Our results are in contrast with the work of Kale et al. and Lin et al. [10, 11], who reported extensive tubular regeneration after transplantation of Lin− c-kit+ mouse HSCs into mice subjected to renal ischemia. Several explanations related to differences in the protocols for stem cell isolation, transplantation, and detection might account for this discrepancy. First, we employed human rather than mouse cells. Differences in progenitor components in these stem cell preparations might contribute to the different outcomes. Thus, cells in blood or bone marrow that do not have the CD34+CD133+ cell phenotype might be indeed capable of renal tubular differentiation. Second, whereas mouse stem cells were transplanted systemically prior to injury to establish chimerism, we injected our preparation directly into the kidney after injury, so as to mimic the clinical setting more closely. It is therefore probable that either priming or differentiation in bone marrow is a prerequisite for human CD34+ cells to undergo renal tubular differentiation after they recirculate to the kidney. Third, different assays were used to detect tubular differentiation. The studies by Kale et al. and Lin et al. [10, 11] relied on X-gal staining to track cell fate and to monitor cell differentiation after HSC transplantation. This approach requires the establishment of a signal threshold, above which cells are designated as positive for β-galactosidase. Establishing such a threshold in renal tubules that express high levels of endogenous β-galactosidase might be rather difficult and staining might be therefore hard to interpret. In contrast, the creation of human/mouse chimeras in the ischemia model afforded us the opportunity to use highly specific human Abs that do not cross react with mouse tissue and therefore do not produce background staining and preclude contamination by mouse cells.

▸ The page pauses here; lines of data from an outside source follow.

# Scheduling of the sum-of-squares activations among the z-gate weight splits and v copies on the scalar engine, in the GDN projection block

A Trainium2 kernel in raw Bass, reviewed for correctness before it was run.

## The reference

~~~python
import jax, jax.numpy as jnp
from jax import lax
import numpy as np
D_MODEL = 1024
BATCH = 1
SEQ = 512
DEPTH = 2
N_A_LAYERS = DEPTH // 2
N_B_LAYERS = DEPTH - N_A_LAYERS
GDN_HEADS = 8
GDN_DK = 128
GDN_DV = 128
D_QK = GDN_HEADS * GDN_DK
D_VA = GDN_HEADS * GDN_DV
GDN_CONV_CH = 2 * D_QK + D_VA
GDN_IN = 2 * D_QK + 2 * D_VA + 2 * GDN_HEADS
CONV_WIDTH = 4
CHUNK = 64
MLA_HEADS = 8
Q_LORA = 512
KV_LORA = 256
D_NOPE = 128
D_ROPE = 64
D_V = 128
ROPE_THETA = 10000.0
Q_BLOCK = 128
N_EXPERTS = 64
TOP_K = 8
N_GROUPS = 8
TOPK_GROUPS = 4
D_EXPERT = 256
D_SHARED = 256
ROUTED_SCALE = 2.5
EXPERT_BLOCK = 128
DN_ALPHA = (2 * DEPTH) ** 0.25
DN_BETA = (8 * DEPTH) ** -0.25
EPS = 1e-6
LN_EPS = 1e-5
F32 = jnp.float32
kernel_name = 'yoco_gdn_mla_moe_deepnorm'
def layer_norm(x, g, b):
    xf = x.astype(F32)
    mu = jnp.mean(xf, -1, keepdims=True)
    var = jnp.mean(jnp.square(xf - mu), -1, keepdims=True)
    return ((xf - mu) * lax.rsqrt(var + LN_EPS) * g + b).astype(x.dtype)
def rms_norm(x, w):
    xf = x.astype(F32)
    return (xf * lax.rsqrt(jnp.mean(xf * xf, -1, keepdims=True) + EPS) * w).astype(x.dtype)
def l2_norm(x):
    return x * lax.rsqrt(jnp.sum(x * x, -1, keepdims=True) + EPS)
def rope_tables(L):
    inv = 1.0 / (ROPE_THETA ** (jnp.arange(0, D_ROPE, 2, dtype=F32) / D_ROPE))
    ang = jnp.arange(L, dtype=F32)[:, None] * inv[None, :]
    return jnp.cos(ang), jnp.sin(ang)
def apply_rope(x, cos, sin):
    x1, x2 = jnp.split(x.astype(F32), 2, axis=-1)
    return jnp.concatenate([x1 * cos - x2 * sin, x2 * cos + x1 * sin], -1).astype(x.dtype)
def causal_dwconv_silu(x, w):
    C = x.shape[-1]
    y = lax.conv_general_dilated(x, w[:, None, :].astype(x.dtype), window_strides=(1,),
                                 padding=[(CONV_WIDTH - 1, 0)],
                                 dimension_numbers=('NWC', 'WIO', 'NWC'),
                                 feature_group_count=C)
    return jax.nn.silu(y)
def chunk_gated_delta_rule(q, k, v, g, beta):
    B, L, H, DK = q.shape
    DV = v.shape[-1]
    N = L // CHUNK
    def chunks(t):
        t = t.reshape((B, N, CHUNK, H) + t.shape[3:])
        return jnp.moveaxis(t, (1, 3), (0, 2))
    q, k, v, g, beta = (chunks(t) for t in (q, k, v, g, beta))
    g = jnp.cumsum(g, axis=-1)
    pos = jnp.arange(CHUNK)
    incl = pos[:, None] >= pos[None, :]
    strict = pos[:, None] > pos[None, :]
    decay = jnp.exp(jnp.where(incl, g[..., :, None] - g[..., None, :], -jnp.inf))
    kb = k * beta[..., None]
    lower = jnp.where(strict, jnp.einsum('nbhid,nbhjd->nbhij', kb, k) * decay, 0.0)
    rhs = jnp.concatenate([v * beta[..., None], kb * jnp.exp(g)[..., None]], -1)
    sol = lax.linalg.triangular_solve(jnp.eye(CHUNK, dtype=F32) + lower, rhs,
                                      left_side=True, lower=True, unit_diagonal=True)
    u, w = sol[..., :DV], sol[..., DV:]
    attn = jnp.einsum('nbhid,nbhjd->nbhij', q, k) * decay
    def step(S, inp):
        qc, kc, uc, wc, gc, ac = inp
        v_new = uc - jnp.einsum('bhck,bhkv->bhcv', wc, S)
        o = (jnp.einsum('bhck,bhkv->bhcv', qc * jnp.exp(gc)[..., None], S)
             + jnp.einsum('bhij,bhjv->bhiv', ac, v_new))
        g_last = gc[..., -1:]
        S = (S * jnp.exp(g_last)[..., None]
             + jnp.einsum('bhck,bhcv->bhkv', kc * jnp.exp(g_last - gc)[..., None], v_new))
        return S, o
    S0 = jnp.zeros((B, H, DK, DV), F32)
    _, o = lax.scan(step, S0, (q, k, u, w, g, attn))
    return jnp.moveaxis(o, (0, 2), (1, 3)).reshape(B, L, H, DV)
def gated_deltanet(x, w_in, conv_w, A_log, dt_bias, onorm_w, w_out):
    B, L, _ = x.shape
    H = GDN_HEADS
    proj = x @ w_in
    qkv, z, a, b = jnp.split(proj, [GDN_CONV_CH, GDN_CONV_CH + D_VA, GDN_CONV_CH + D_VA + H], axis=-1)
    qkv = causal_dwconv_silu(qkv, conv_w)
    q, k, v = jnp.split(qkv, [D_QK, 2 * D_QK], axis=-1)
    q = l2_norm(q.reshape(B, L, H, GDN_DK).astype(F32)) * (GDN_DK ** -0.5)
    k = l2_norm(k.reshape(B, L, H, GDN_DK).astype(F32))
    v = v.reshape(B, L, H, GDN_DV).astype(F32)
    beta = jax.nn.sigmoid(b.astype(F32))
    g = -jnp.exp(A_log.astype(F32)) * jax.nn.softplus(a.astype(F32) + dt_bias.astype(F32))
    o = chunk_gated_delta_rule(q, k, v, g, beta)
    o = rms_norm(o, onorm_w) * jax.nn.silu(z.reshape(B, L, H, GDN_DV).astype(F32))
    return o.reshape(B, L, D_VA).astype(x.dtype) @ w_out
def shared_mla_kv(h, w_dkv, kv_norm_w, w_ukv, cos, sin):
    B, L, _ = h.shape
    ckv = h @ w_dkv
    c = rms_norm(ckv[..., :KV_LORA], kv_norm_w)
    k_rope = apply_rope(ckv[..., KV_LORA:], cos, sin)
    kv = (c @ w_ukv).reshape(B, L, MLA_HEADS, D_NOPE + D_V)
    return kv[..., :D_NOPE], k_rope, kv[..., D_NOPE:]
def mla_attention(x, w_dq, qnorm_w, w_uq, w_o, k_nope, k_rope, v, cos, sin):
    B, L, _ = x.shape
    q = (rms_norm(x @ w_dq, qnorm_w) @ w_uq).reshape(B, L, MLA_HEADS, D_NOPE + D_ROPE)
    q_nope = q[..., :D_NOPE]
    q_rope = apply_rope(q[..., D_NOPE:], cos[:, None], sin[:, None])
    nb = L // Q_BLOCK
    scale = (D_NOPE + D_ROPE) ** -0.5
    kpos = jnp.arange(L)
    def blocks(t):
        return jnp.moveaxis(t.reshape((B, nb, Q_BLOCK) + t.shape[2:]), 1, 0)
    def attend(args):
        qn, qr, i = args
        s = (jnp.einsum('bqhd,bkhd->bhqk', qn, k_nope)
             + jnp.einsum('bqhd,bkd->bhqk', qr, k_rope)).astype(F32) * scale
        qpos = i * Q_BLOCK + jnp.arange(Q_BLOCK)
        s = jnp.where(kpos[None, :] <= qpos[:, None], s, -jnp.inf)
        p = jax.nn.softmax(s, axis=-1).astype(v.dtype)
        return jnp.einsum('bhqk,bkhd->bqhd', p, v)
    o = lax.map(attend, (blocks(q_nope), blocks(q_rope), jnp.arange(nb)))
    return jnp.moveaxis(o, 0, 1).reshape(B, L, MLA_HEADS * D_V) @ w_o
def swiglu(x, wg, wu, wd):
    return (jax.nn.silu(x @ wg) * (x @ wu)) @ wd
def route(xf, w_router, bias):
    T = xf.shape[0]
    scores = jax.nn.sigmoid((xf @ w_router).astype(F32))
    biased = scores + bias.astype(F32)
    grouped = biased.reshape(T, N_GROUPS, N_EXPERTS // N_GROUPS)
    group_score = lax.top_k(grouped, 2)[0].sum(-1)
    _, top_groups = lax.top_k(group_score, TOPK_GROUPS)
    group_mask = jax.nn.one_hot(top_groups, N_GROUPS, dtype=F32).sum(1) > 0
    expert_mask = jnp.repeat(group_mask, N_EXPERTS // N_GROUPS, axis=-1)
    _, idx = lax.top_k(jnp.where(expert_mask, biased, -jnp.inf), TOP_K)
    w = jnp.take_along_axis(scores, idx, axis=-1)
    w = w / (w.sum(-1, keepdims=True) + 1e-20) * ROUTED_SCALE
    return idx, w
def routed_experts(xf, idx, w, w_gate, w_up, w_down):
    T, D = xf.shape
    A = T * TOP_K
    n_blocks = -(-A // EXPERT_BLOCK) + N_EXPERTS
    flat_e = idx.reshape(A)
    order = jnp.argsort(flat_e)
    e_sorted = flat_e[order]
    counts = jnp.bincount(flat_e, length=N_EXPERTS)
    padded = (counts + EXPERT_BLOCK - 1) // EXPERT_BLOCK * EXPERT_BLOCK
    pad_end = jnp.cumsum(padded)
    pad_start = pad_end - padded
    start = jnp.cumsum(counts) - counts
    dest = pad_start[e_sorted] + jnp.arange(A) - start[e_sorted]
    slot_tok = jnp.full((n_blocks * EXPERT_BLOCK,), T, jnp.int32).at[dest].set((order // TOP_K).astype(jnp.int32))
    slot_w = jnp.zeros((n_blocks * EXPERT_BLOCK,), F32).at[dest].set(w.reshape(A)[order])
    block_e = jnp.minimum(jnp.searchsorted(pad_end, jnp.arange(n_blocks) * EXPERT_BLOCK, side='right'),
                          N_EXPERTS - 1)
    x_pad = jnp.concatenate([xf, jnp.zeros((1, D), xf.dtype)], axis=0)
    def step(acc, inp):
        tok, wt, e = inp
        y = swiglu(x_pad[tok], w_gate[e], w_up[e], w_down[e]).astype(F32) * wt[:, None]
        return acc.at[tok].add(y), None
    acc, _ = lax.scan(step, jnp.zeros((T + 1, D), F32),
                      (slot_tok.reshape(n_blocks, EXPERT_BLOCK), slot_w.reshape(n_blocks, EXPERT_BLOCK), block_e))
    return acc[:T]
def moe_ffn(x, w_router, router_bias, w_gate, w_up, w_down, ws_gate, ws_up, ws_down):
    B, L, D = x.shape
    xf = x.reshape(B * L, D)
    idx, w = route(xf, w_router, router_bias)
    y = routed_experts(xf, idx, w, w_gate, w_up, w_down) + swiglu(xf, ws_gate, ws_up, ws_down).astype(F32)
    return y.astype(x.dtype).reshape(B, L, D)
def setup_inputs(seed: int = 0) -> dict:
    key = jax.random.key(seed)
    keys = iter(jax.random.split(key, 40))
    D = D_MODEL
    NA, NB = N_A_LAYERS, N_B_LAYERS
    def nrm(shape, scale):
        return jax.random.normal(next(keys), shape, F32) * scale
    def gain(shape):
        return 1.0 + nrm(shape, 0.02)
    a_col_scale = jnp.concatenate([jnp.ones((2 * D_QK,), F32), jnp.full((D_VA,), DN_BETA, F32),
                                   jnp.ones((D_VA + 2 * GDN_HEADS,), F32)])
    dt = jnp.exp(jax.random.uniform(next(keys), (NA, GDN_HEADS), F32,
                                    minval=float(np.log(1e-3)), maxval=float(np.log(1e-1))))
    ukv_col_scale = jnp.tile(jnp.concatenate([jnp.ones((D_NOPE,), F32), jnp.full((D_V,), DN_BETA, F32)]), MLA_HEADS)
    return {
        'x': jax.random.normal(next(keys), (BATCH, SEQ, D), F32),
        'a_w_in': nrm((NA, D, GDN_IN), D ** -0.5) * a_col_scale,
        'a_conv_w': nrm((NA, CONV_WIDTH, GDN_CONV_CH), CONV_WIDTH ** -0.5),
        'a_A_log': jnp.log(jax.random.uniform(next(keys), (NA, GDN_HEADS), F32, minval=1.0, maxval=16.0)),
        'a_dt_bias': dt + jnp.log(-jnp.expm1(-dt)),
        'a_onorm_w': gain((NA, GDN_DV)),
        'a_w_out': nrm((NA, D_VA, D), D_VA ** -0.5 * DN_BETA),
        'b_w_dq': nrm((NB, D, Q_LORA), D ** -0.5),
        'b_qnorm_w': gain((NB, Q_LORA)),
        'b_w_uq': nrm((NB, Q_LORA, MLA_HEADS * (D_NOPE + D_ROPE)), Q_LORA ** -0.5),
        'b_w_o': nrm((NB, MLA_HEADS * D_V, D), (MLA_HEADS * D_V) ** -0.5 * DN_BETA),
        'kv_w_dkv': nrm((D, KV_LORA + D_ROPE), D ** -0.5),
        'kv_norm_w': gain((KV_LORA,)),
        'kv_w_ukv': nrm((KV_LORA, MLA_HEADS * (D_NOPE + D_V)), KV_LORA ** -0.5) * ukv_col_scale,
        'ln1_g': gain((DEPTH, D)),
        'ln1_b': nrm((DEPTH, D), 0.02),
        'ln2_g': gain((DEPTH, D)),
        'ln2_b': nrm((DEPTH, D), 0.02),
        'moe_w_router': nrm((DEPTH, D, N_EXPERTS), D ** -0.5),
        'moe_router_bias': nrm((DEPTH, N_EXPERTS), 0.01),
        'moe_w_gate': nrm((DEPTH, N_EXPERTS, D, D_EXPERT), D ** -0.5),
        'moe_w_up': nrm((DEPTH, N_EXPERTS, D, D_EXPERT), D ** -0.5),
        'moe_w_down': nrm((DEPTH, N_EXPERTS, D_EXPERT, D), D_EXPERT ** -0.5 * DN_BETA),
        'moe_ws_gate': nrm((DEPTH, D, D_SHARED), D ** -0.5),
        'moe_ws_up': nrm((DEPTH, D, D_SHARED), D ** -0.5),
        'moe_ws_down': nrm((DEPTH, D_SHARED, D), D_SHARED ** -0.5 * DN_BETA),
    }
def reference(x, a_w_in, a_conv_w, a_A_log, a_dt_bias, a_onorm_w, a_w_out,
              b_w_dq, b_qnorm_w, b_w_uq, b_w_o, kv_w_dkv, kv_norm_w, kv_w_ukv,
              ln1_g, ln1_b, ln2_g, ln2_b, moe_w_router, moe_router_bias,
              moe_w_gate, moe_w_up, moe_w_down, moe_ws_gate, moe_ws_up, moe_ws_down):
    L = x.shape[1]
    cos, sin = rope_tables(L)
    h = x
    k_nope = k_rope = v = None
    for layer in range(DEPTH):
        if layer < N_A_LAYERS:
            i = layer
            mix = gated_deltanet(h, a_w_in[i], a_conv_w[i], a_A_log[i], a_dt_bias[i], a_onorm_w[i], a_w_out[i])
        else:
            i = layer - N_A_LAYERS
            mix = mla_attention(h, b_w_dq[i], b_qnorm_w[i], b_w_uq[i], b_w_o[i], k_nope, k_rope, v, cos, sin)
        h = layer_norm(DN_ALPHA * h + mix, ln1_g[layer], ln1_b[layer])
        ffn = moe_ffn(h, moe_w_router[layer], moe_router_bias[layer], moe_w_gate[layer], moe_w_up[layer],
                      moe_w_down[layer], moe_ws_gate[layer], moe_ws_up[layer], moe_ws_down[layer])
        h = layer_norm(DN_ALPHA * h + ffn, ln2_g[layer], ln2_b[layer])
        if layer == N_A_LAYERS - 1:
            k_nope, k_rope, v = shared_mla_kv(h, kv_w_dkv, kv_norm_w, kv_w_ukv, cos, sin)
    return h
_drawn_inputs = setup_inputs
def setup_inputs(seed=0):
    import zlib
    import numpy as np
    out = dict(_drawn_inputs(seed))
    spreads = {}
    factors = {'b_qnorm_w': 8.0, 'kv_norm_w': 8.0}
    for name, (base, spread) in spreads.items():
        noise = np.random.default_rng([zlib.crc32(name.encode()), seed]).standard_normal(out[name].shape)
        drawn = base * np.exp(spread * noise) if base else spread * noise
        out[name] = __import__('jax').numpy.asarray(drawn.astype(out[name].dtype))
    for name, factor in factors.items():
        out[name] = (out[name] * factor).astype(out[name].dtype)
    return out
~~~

The data presented here did not address the potential beneficial effects of stem cell injection on kidney function after ischemic injury or when attempting to grow kidney rudiments in vivo, regardless of whether cells undergo overt tubular differentiation. Fraidenraich et al.  have recently demonstrated an embryonic stem cell-based rescue of a lethal cardiac defect in vivo via defined secreted factors. In addition, as recently shown for adult mouse skeletal muscle stem cells , human HSCs may exert functional benefits via engraftment into renal microvasculature and angiogenesis, which in turn can salvage tubular cells. In any event, the failure of HSCs to contribute to the formation of new tubules in the present study underscores the need for identifying additional stem cell sources applicable for kidney regeneration.